It has been about a month since the last earnings report for Marvell Technology (MRVL). Shares have added about 6% in that time frame, outperforming the S&P 500.
Will the recent positive trend continue leading up to its next earnings release, or is Marvell due for a pullback? Before we dive into how investors and analysts have reacted as of late, let's take a quick look at the most recent earnings report in order to get a better handle on the important drivers.
Marvell Technology delivered second-quarter fiscal 2021 non-GAAP earnings of 21 cents, which surpassed the Zacks Consensus Estimate of 10 cents. Moreover, the reported figure increased three-fold from the year-ago quarter’s earnings of 7 cents.
Marvell’s revenues of $727 million also outpaced the consensus mark of $720.5 million. In addition, the revenue figure increased 10.7% year over year. Strong demand for its networking products from the data-center and 5G infrastructure end markets aided the company’s performance during the reported quarter.
In the end markets, storage revenues (40% of total revenues) grew 6% year over year to $290 million. This upswing is mainly attributable to the ramp-up of a customized SSD controller for DIY program and easing of the pandemic-related production challenges. The company noted that the supply-chain improvement benefited its fiber channel and storage controller products. Additionally, Marvell’s SSD business continues to grow.
The networking business (56%) revenues rose 23% year over year to $406 million on the ongoing 5G deployments in China.
Other product revenues (4%) during the fiscal second quarter decreased 41% on a year-over-year basis to $30.8 million.
Marvell’s non-GAAP gross margin came in at 63.3%. Non-GAAP operating expenses were $297 million. Non-GAAP operating margin expanded 170 basis points year over year to 22.4%.
Marvell exited the reported quarter with cash and cash equivalents of $831.5 million compared with the previous quarter’s $667.5 million. The company’s long-term debt totaled $992.4 million.

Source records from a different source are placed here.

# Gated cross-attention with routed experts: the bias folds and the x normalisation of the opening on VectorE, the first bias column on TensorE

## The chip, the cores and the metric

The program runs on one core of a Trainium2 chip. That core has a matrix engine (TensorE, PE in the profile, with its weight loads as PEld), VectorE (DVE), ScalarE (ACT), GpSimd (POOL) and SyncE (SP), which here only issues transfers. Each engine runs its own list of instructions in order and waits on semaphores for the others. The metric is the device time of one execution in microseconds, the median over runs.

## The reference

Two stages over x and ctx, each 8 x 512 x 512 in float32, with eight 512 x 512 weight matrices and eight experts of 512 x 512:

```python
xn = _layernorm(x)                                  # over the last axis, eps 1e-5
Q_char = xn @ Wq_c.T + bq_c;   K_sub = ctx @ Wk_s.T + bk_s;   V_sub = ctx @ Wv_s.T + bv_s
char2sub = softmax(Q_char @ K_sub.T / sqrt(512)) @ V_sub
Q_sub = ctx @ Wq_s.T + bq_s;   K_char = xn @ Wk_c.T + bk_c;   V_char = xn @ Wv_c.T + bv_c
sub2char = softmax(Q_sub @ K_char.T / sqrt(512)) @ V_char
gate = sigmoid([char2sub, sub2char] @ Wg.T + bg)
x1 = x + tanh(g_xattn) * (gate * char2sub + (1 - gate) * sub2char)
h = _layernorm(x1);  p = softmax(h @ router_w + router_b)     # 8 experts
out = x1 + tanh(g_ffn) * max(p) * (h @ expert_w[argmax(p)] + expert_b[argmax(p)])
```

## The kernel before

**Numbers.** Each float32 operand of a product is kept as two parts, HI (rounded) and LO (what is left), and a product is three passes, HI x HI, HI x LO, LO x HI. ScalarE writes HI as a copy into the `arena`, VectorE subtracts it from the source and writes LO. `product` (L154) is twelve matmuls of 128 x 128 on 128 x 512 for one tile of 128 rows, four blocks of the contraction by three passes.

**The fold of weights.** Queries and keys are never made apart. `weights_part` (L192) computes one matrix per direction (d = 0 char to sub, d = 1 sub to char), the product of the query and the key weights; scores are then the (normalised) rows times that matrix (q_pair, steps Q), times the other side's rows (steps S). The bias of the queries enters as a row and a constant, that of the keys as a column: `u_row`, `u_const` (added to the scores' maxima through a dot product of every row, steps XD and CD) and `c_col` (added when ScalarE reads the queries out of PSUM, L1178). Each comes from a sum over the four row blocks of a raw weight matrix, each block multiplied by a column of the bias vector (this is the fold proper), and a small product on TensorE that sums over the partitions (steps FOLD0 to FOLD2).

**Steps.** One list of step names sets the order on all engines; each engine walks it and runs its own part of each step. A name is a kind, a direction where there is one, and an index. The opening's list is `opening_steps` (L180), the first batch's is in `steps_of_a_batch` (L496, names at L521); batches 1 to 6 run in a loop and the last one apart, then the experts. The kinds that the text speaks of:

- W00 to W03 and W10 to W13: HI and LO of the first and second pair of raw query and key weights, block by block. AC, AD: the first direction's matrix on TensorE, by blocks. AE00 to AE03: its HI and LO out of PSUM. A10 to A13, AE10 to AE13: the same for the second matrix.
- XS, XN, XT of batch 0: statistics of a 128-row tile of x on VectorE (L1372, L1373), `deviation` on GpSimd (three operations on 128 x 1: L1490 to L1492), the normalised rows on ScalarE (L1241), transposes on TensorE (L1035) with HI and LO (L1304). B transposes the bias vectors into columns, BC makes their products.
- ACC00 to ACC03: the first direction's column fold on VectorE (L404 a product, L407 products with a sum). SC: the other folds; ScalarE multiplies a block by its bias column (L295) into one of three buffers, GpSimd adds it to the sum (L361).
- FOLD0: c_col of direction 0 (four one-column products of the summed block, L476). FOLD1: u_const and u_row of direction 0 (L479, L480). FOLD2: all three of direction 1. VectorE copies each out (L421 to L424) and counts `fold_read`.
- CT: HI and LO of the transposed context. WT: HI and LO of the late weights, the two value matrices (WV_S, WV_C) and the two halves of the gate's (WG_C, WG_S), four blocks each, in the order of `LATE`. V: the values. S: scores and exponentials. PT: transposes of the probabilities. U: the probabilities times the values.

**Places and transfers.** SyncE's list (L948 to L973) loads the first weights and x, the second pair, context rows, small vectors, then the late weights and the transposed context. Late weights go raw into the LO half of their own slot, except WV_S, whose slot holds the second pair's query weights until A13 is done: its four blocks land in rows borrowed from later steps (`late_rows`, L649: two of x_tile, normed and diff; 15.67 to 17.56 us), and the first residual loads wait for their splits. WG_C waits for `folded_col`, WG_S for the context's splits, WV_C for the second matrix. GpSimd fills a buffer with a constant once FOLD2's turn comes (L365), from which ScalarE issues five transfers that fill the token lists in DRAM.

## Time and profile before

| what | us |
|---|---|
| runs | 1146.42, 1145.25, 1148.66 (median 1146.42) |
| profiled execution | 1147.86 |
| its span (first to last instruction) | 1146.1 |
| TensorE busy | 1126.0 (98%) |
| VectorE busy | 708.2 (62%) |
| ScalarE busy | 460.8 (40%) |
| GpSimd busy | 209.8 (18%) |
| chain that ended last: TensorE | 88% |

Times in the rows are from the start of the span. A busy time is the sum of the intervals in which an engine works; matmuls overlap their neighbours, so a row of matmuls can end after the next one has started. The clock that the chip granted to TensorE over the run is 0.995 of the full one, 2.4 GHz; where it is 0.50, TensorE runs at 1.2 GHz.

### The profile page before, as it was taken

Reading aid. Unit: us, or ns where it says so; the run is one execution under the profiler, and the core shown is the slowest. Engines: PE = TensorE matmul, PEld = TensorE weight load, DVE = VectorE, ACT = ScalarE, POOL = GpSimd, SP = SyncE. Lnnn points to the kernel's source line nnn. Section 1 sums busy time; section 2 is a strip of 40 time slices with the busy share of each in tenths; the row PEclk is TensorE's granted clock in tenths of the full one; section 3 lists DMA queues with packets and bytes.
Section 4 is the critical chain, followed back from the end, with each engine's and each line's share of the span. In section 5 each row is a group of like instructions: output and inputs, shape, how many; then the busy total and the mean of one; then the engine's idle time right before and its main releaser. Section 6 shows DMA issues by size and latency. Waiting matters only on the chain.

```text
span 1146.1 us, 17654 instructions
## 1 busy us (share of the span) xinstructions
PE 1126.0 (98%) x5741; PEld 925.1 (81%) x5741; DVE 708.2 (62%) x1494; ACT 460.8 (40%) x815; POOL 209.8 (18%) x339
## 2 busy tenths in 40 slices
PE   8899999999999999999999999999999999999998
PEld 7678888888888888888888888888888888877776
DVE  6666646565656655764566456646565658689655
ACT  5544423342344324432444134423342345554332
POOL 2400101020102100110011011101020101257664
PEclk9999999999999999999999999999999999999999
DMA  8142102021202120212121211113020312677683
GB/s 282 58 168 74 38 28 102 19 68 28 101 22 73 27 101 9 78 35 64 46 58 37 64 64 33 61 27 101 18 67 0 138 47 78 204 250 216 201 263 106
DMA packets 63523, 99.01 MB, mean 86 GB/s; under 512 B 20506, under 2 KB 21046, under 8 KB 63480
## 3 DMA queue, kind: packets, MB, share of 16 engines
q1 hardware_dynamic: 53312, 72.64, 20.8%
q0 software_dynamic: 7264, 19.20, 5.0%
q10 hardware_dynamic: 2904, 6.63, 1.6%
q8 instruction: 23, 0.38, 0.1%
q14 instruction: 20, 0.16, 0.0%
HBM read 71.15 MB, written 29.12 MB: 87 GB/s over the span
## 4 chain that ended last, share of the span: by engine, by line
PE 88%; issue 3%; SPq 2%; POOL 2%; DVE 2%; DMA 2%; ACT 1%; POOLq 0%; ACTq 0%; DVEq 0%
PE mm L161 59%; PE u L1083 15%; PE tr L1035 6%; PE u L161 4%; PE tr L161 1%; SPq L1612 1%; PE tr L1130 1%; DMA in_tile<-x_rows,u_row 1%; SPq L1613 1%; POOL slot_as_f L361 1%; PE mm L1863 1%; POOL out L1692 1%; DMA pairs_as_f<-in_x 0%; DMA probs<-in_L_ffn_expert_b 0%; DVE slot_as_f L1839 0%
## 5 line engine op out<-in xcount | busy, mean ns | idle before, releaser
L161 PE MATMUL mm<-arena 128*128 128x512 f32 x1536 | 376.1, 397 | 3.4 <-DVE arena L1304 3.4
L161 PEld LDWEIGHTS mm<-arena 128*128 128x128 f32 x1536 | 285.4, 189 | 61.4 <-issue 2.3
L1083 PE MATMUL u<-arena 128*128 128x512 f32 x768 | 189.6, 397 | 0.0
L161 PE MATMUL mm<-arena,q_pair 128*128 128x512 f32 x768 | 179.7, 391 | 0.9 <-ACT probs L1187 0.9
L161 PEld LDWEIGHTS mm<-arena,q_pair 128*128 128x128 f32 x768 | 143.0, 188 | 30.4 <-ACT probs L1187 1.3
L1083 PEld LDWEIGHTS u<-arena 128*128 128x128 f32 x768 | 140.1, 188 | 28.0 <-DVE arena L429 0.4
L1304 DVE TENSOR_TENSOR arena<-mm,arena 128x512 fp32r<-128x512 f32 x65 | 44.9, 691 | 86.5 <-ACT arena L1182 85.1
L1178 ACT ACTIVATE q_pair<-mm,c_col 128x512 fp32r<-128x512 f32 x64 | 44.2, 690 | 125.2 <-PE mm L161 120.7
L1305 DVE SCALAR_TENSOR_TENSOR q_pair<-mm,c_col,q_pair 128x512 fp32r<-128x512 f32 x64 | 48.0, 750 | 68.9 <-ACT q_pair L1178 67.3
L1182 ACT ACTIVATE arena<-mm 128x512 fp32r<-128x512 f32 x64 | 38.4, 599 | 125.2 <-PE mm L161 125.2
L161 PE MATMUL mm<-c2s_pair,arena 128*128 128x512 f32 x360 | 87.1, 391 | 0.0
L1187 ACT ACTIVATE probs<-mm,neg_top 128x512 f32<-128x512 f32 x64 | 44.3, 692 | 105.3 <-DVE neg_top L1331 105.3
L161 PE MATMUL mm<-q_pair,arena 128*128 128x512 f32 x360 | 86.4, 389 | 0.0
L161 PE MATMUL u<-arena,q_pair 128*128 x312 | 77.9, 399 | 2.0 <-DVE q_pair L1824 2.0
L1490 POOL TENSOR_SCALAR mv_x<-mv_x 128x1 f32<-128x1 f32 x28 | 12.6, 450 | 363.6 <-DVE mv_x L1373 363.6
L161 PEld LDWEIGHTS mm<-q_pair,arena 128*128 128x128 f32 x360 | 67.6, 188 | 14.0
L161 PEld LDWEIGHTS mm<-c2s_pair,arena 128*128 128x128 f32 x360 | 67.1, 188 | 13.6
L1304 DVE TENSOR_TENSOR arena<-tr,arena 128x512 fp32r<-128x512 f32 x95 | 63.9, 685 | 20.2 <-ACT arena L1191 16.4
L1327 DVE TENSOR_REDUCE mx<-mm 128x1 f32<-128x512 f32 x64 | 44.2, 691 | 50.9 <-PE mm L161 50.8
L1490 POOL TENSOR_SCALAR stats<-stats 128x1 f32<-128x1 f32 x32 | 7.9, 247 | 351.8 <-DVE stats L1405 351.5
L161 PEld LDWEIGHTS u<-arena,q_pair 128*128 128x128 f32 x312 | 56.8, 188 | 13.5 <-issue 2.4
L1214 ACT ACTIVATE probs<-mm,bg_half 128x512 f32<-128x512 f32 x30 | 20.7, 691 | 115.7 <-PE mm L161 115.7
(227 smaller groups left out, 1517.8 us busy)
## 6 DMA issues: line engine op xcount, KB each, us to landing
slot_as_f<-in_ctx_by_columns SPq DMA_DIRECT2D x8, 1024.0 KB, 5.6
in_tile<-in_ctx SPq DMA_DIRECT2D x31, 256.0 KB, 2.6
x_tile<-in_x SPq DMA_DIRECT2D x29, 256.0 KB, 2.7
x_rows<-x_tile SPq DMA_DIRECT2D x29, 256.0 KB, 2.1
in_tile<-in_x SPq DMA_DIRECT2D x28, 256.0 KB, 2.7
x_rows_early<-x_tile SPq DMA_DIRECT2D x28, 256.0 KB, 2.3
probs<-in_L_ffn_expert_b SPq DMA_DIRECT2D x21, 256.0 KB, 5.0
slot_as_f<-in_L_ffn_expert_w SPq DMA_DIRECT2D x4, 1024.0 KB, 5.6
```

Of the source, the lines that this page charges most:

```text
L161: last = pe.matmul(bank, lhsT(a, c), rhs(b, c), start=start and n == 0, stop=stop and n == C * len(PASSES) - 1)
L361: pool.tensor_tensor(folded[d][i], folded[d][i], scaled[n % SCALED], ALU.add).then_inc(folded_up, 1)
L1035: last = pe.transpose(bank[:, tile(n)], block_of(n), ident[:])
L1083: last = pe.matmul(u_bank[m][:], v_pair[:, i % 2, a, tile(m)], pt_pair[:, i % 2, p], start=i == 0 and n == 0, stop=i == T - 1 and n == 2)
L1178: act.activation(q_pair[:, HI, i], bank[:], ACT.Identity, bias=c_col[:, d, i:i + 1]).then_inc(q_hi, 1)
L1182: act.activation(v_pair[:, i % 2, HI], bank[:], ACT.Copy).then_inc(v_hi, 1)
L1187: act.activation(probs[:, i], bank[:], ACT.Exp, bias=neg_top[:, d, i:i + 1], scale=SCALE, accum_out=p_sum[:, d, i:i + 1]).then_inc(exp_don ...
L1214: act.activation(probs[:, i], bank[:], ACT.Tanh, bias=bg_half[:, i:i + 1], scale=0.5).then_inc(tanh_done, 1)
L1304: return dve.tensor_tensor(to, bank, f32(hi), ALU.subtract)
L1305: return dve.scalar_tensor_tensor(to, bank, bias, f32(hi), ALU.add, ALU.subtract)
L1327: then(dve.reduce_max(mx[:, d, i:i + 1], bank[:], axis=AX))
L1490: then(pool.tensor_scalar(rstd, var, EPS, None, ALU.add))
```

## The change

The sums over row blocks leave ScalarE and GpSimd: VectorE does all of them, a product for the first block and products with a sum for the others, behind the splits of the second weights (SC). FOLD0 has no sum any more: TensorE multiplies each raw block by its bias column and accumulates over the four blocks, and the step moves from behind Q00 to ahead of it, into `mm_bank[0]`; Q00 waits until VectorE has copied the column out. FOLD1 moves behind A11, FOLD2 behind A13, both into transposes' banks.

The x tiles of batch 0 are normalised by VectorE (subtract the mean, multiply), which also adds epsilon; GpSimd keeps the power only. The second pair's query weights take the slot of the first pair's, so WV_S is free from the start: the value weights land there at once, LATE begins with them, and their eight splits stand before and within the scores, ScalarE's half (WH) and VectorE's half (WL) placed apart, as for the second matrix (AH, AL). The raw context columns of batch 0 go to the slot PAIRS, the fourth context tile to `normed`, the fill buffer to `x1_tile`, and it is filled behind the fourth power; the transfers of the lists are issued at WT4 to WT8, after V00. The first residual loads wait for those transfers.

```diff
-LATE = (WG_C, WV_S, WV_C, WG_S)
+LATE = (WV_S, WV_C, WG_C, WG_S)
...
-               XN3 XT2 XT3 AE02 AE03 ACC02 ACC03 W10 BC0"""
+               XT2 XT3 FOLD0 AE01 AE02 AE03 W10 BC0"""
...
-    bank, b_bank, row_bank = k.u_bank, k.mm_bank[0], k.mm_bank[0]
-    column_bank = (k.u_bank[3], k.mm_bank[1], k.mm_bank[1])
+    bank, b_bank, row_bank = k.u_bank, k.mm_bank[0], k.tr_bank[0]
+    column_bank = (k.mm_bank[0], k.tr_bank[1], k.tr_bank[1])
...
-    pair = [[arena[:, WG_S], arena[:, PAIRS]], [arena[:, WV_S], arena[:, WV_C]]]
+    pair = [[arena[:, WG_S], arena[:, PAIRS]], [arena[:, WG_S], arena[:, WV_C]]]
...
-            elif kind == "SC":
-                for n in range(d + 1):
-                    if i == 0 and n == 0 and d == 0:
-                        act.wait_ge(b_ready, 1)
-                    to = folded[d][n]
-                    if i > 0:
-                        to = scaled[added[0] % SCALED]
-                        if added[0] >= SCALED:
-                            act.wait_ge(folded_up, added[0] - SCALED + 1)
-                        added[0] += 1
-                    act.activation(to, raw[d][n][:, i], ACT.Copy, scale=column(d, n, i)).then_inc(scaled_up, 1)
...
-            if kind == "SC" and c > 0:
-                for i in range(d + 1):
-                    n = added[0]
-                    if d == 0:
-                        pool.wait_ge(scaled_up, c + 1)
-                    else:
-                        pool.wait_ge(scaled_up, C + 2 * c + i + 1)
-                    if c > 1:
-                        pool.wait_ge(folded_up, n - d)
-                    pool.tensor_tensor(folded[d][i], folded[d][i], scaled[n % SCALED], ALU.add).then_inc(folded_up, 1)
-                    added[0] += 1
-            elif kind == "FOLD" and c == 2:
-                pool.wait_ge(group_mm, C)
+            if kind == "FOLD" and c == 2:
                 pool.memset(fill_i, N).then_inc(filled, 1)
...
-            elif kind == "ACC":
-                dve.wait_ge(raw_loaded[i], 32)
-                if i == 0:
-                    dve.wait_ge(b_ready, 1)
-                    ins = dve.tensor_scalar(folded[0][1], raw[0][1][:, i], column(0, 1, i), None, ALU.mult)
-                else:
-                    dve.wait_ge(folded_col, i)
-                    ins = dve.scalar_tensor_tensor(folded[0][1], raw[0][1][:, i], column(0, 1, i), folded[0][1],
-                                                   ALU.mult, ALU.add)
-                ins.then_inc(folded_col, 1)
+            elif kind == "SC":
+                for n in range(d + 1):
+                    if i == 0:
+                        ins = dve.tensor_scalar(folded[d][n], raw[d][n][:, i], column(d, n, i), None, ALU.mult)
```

The company generated cash from operating activities of $225.8 million during the fiscal second quarter and $401.5 million in the first half of fiscal 2021. During the quarter, Marvell returned $40.1 million to shareholders through dividend payments. In the first half of the fiscal year, it repurchased shares worth $25.2 million and paid $79.9 million in dividend.
Marvell's guidance for the third quarter of fiscal 2021 takes into account the U.S. government's export restriction on certain Chinese customers. The company has temporarily widened the guided range for revenues due to the uncertainties associated with the coronavirus crisis.
The company projects third-quarter fiscal 2021 revenues of $750 million (up or down up to 5%). The Zacks Consensus Estimate for revenues is pegged at $774.2 million, suggesting growth of 16.9% from the year-ago quarter.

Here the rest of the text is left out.